[Provided data — start]

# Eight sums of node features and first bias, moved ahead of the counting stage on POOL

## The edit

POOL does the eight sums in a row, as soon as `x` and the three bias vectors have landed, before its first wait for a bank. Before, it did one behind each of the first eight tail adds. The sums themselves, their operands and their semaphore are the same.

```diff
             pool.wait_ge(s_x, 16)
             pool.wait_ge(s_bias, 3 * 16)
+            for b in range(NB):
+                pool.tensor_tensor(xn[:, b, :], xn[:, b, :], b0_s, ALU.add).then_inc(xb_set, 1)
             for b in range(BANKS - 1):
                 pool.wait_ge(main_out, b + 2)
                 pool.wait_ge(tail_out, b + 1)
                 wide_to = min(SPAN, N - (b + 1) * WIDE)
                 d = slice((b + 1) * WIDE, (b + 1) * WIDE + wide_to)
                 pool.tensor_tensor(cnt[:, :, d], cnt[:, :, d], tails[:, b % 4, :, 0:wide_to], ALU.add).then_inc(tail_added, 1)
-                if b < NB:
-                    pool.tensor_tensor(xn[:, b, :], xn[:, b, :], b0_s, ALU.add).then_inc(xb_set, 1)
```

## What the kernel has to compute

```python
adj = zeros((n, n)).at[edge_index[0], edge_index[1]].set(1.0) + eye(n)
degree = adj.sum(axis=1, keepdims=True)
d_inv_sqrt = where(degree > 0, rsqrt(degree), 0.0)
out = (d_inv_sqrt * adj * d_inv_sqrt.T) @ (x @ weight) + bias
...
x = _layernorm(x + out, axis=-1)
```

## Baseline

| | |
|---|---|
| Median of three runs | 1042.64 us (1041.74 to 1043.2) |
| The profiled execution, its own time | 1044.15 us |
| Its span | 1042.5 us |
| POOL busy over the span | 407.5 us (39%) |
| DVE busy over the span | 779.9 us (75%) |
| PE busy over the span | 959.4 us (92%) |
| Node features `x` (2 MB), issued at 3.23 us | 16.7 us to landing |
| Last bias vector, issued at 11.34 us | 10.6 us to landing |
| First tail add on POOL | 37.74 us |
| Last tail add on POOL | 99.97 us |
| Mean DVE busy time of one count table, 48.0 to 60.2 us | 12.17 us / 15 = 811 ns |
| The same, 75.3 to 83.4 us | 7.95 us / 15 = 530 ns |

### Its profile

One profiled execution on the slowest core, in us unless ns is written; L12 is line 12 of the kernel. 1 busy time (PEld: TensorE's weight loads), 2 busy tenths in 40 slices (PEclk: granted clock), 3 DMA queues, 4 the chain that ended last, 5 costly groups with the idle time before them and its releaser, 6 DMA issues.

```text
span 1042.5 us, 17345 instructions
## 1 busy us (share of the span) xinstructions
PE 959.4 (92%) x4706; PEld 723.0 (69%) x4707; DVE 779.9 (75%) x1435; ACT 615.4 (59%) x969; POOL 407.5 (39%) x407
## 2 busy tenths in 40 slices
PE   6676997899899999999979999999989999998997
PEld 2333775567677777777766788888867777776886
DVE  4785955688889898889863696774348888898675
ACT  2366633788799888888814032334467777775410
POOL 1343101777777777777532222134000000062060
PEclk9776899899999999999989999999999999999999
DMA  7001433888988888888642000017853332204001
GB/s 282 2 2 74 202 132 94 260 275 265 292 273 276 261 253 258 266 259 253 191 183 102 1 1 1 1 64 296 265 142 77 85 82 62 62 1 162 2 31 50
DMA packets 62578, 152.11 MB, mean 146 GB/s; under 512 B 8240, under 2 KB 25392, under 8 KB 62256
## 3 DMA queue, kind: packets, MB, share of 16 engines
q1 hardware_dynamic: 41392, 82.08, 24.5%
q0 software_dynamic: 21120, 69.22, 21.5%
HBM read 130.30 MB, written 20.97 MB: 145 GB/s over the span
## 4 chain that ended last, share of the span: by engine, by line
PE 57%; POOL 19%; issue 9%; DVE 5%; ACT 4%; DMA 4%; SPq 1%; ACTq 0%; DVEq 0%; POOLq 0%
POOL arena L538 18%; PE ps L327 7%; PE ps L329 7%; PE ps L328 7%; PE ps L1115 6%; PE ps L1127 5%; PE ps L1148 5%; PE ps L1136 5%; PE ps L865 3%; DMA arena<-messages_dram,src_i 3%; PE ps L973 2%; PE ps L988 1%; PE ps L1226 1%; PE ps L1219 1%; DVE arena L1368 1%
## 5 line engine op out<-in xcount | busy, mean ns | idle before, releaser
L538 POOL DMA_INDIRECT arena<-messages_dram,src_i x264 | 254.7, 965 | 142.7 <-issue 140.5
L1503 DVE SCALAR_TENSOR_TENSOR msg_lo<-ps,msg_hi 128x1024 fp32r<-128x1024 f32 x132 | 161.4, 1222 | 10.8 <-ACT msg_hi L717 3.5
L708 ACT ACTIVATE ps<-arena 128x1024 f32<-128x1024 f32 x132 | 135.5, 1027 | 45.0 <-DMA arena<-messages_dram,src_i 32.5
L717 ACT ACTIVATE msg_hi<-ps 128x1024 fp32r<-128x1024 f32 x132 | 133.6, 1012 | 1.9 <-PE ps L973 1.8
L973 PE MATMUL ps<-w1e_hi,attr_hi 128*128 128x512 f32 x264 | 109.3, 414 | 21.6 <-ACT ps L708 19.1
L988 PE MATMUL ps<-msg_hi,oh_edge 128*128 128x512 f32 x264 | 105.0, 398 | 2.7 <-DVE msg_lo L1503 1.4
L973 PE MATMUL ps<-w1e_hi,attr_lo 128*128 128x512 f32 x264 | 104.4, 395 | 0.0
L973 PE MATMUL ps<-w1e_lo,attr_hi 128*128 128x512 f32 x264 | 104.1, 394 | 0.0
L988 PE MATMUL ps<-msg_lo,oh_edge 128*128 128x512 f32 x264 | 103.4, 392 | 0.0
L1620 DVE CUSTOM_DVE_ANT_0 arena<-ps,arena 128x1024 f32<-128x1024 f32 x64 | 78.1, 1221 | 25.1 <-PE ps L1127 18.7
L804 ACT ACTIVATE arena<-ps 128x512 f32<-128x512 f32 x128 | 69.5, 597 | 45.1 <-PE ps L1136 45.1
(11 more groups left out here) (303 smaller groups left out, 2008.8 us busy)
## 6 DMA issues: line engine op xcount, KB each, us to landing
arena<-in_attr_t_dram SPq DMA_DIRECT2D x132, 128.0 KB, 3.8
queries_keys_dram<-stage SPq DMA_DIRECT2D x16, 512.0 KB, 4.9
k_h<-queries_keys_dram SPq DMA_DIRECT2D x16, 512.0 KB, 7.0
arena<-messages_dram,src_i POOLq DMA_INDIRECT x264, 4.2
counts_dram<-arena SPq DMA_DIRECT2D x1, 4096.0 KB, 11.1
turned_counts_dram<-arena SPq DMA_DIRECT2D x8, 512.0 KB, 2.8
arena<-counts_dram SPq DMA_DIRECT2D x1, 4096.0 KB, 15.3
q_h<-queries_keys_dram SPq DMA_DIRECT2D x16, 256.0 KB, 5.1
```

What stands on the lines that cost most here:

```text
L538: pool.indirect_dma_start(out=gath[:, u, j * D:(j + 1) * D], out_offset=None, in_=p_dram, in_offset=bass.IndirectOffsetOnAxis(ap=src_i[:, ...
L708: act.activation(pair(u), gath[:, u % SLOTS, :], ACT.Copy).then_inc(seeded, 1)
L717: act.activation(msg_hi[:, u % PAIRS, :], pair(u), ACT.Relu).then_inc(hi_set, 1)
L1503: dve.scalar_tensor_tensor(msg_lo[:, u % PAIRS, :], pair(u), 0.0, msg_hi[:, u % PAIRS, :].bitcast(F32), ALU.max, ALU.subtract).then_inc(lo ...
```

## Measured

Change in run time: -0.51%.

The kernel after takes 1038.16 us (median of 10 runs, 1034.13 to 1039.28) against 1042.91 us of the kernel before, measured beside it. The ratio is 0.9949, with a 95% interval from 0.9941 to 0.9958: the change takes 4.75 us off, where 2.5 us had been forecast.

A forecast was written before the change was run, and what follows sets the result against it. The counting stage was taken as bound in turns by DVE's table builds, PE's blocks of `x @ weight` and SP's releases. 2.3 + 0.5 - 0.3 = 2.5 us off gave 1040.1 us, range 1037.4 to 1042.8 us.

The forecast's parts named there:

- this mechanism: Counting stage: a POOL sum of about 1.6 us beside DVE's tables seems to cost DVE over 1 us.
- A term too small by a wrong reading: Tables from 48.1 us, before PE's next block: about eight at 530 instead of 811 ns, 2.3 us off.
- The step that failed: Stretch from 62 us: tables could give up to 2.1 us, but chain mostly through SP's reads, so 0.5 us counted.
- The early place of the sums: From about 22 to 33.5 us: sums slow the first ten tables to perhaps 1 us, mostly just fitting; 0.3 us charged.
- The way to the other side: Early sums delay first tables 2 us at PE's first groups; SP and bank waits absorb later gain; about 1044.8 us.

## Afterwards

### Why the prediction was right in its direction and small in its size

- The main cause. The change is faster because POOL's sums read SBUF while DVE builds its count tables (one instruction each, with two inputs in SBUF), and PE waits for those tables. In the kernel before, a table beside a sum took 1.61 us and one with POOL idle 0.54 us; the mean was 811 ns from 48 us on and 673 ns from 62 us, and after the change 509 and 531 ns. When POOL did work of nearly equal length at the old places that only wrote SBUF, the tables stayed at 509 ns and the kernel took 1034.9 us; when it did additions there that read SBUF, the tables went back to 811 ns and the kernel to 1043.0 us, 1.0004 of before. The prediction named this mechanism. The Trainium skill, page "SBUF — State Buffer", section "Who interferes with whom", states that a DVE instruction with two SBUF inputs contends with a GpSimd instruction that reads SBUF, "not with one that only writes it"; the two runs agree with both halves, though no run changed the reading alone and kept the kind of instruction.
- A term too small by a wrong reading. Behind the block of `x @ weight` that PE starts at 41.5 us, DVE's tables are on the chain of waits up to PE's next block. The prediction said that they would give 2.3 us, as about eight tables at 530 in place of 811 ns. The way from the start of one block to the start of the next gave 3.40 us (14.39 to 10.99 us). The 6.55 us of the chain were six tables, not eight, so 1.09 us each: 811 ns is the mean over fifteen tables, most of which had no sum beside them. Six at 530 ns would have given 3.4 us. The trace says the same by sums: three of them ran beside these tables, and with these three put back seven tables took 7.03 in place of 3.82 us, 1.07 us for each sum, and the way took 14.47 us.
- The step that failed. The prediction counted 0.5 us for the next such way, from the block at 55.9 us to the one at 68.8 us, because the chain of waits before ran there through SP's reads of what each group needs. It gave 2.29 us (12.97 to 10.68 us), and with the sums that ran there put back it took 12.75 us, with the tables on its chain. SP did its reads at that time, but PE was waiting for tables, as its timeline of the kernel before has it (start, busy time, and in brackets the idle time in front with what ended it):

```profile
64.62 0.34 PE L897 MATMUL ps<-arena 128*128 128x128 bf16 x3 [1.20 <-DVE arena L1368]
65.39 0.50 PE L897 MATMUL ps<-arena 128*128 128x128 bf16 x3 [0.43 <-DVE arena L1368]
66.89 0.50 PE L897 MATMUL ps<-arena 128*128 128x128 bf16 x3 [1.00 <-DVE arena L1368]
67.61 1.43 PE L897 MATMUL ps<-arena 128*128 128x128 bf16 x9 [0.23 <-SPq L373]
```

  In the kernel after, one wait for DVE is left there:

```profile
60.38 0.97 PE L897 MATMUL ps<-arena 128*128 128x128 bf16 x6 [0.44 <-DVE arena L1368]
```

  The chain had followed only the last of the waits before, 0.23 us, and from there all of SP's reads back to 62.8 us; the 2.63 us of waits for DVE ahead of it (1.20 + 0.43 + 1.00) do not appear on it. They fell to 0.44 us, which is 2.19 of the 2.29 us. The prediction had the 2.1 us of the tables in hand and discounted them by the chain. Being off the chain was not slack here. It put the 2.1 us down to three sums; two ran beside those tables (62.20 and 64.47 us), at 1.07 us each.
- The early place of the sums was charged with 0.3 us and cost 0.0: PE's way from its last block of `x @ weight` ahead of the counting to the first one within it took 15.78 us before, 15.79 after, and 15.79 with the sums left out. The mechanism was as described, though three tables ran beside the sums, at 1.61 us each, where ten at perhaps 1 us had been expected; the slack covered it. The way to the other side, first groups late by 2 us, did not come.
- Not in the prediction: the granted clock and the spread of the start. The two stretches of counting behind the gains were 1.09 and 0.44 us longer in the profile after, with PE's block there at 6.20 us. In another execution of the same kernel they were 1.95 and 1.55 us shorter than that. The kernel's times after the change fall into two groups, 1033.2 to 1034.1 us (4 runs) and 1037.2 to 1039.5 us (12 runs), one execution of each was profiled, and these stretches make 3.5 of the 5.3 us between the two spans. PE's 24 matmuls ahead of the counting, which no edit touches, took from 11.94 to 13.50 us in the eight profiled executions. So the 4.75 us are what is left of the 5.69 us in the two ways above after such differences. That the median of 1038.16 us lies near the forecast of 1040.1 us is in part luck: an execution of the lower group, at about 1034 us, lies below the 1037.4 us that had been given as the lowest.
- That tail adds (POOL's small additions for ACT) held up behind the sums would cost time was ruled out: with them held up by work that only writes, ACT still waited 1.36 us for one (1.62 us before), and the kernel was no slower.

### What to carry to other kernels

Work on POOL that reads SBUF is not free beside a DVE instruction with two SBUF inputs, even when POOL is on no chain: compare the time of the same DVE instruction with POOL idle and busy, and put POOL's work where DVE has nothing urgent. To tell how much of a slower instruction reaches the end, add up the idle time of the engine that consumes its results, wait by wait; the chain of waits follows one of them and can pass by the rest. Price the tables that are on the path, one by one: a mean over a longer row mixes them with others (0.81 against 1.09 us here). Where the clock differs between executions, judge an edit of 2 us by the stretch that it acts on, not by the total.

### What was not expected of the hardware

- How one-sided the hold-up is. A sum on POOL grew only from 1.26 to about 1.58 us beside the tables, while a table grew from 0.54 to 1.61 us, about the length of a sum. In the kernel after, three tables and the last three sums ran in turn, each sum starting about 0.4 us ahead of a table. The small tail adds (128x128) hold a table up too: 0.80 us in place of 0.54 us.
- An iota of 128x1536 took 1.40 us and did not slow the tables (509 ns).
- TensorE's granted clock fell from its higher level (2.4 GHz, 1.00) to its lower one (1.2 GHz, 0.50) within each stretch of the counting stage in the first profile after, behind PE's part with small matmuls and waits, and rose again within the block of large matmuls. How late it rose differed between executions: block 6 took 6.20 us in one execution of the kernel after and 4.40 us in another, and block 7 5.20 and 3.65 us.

[Provided data — finish]

■ **Task instructions**:
All lines that hold the word "releaser" should be copied from the data.

■ **Response area**:
One profiled execution on the slowest core, in us unless ns is written; L12 is line 12 of the kernel. 1 busy time (PEld: TensorE's weight loads), 2 busy tenths in 40 slices (PEclk: granted clock), 3 DMA queues, 4 the chain that ended last, 5 costly groups with the idle time before them and its releaser, 6 DMA issues.
## 5 line engine op out<-in xcount | busy, mean ns | idle before, releaser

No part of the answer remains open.